In a groundbreaking study, researchers at IBM and Moderna have successfully utilized a quantum simulation algorithm to predict the intricate secondary protein structure of a 60-nucleotide-long mRNA sequence. This achievement marks the longest mRNA sequence ever simulated on a quantum computer, showcasing the potential of quantum technologies in biotechnology and medicine.

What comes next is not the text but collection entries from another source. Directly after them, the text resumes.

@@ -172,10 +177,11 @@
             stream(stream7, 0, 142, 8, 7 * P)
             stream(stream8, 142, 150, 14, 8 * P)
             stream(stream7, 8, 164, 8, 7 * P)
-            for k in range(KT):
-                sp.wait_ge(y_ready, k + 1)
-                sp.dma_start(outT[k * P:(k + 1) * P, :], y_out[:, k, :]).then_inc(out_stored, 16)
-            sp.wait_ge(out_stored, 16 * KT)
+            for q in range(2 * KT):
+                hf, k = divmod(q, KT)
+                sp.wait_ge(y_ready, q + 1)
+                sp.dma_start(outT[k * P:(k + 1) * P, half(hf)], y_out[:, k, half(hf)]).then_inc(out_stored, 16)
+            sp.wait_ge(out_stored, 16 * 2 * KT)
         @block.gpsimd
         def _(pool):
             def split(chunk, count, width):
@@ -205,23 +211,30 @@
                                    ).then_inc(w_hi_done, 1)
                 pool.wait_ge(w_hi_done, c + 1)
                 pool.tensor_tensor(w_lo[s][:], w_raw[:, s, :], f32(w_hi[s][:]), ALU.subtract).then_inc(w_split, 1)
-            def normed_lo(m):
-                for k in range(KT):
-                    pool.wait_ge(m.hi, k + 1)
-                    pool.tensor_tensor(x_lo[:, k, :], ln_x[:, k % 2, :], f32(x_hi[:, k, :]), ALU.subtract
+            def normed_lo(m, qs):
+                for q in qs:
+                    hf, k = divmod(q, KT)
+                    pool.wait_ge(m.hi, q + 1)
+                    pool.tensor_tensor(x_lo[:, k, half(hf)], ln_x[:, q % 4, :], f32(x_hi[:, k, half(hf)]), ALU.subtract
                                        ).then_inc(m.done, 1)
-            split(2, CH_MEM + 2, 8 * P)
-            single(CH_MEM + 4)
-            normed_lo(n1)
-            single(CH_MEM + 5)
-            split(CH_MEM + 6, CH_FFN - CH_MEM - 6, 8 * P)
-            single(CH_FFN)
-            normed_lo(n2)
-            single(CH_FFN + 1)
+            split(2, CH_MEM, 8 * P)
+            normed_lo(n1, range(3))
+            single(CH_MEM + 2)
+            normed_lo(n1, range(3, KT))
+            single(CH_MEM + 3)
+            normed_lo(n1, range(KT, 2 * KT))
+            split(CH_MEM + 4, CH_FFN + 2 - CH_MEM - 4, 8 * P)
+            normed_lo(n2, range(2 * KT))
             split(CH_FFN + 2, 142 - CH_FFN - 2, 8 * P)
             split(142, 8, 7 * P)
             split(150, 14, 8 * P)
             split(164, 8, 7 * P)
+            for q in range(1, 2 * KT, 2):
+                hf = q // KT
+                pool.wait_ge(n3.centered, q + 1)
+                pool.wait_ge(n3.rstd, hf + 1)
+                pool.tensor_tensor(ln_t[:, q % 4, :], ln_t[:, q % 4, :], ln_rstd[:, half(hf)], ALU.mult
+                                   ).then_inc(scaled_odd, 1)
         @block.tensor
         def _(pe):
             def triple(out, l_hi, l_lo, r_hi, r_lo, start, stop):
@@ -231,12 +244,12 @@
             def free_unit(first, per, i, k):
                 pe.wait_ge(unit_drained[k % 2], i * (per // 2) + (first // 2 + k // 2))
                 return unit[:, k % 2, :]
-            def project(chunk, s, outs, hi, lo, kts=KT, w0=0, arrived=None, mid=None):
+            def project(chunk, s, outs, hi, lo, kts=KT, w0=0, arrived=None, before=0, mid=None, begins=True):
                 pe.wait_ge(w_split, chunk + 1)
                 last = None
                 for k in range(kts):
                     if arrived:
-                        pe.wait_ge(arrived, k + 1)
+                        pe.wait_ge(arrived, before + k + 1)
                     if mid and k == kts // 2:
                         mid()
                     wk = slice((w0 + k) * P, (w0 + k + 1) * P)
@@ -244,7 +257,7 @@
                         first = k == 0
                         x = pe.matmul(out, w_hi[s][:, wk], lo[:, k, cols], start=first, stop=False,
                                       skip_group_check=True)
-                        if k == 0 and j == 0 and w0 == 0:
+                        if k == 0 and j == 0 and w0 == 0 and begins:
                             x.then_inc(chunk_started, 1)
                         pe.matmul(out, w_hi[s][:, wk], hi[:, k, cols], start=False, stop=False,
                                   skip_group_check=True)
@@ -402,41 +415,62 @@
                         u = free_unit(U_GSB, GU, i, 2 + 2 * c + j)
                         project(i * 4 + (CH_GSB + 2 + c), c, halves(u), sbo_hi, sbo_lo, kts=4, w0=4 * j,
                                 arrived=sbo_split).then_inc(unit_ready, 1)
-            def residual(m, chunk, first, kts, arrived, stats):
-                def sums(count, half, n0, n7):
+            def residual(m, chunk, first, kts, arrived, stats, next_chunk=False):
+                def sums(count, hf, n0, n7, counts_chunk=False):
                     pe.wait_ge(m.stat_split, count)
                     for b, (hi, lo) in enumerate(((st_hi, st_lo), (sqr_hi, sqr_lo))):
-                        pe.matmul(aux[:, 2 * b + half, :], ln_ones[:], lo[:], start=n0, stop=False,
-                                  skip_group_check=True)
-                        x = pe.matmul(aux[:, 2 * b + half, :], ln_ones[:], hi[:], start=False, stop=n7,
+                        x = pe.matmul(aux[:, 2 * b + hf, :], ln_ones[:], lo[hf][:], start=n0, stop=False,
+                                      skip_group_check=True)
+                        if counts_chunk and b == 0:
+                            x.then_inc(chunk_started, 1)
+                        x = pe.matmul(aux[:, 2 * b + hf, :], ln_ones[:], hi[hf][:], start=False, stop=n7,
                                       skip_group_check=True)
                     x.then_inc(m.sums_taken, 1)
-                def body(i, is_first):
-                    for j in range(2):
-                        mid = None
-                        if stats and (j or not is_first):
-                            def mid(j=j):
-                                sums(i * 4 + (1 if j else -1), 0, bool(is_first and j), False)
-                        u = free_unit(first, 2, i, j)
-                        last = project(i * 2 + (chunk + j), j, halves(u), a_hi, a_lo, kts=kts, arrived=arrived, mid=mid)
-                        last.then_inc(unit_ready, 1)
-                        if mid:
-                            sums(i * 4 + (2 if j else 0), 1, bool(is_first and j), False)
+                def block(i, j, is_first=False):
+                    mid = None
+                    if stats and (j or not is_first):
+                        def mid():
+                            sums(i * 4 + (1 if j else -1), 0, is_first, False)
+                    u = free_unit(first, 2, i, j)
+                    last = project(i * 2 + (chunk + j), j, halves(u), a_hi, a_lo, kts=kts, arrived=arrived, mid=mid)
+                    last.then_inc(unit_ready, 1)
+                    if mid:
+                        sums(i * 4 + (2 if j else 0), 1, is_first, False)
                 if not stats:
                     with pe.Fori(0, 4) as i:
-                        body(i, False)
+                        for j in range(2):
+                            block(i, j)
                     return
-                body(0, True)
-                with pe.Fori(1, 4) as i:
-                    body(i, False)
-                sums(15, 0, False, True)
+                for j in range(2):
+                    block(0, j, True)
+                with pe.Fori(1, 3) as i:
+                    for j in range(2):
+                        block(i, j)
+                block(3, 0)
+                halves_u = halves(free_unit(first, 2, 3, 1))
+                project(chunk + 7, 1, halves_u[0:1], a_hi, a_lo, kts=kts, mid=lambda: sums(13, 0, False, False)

Messenger ribonucleic acid (mRNA) serves as a crucial molecule that conveys genetic information from DNA to ribosomes, guiding the synthesis of proteins within cells. mRNA plays a pivotal role in the development of effective vaccines designed to elicit specific immune responses. It is widely accepted that all the information necessary for a protein to achieve its correct three-dimensional conformation is encoded within its amino acid sequence. Despite being a single strand of amino acids, mRNA possesses a secondary protein structure characterized by a series of folds that define the molecule’s specific 3D shape.
The challenge of predicting the shape that an mRNA molecule will adopt grows exponentially with the addition of each nucleotide, making such predictions increasingly complex as the sequence lengthens. The recent IBM and Moderna experiment, detailed in a study first presented at the 2024 IEEE International Conference on Quantum Computing and Engineering, illustrates how quantum computing can enhance traditional methods for these predictions.
Traditionally, mRNA folding predictions have relied on binary classical computers and artificial intelligence models, such as Google DeepMind’s AlphaFold. While these classical algorithms can manage mRNA sequences with hundreds or thousands of nucleotides, they often do so by excluding higher complexity features like pseudoknots. Pseudoknots are intricate twists and shapes in a molecule’s secondary structure capable of engaging in more complex internal interactions than standard folds, limiting the accuracy of protein-folding prediction models.
Understanding the minute details of an mRNA molecule’s protein folds is essential for creating stronger predictions and, consequently, more effective mRNA-based vaccines. Researchers aim to overcome the challenges faced by even the most powerful supercomputers and AI models by integrating quantum technology into their experiments.
The research team conducted various experiments utilizing quantum simulation algorithms that employed qubits, the quantum equivalent of classical computer bits, to model molecular structures. They began their experiments with just 80 qubits (out of a possible 156) on the R2 Heron quantum processing unit (QPU). By employing a conditional value-at-risk-based variational quantum algorithm (CVaR-based VQA)—a quantum optimization algorithm inspired by techniques for analyzing complex interactions—they successfully predicted the secondary protein structure of a 60-nucleotide-long mRNA sequence. Previously, the best quantum-based simulation model achieved predictions for a 42-nucleotide sequence.
The researchers further scaled their experiments by applying recent error-correction techniques to mitigate the noise generated by quantum functions. The new preprint study provisionally demonstrated the effectiveness of their experimental paradigm, successfully running simulated instances with up to 156 qubits for mRNA sequences of up to 60 nucleotides. Preliminary research also indicated the potential to utilize up to 354 qubits in noiseless environments.
As the researchers noted, increasing the number of qubits employed in running the algorithm, along with scaling the algorithms for additional subroutines, should yield more accurate simulations and enable predictions for longer sequences. However, they also acknowledged that these advancements will require the development of sophisticated techniques for integrating problem-specific circuits into existing quantum hardware, emphasizing the need for improved algorithms and processing architectures to further propel this research forward.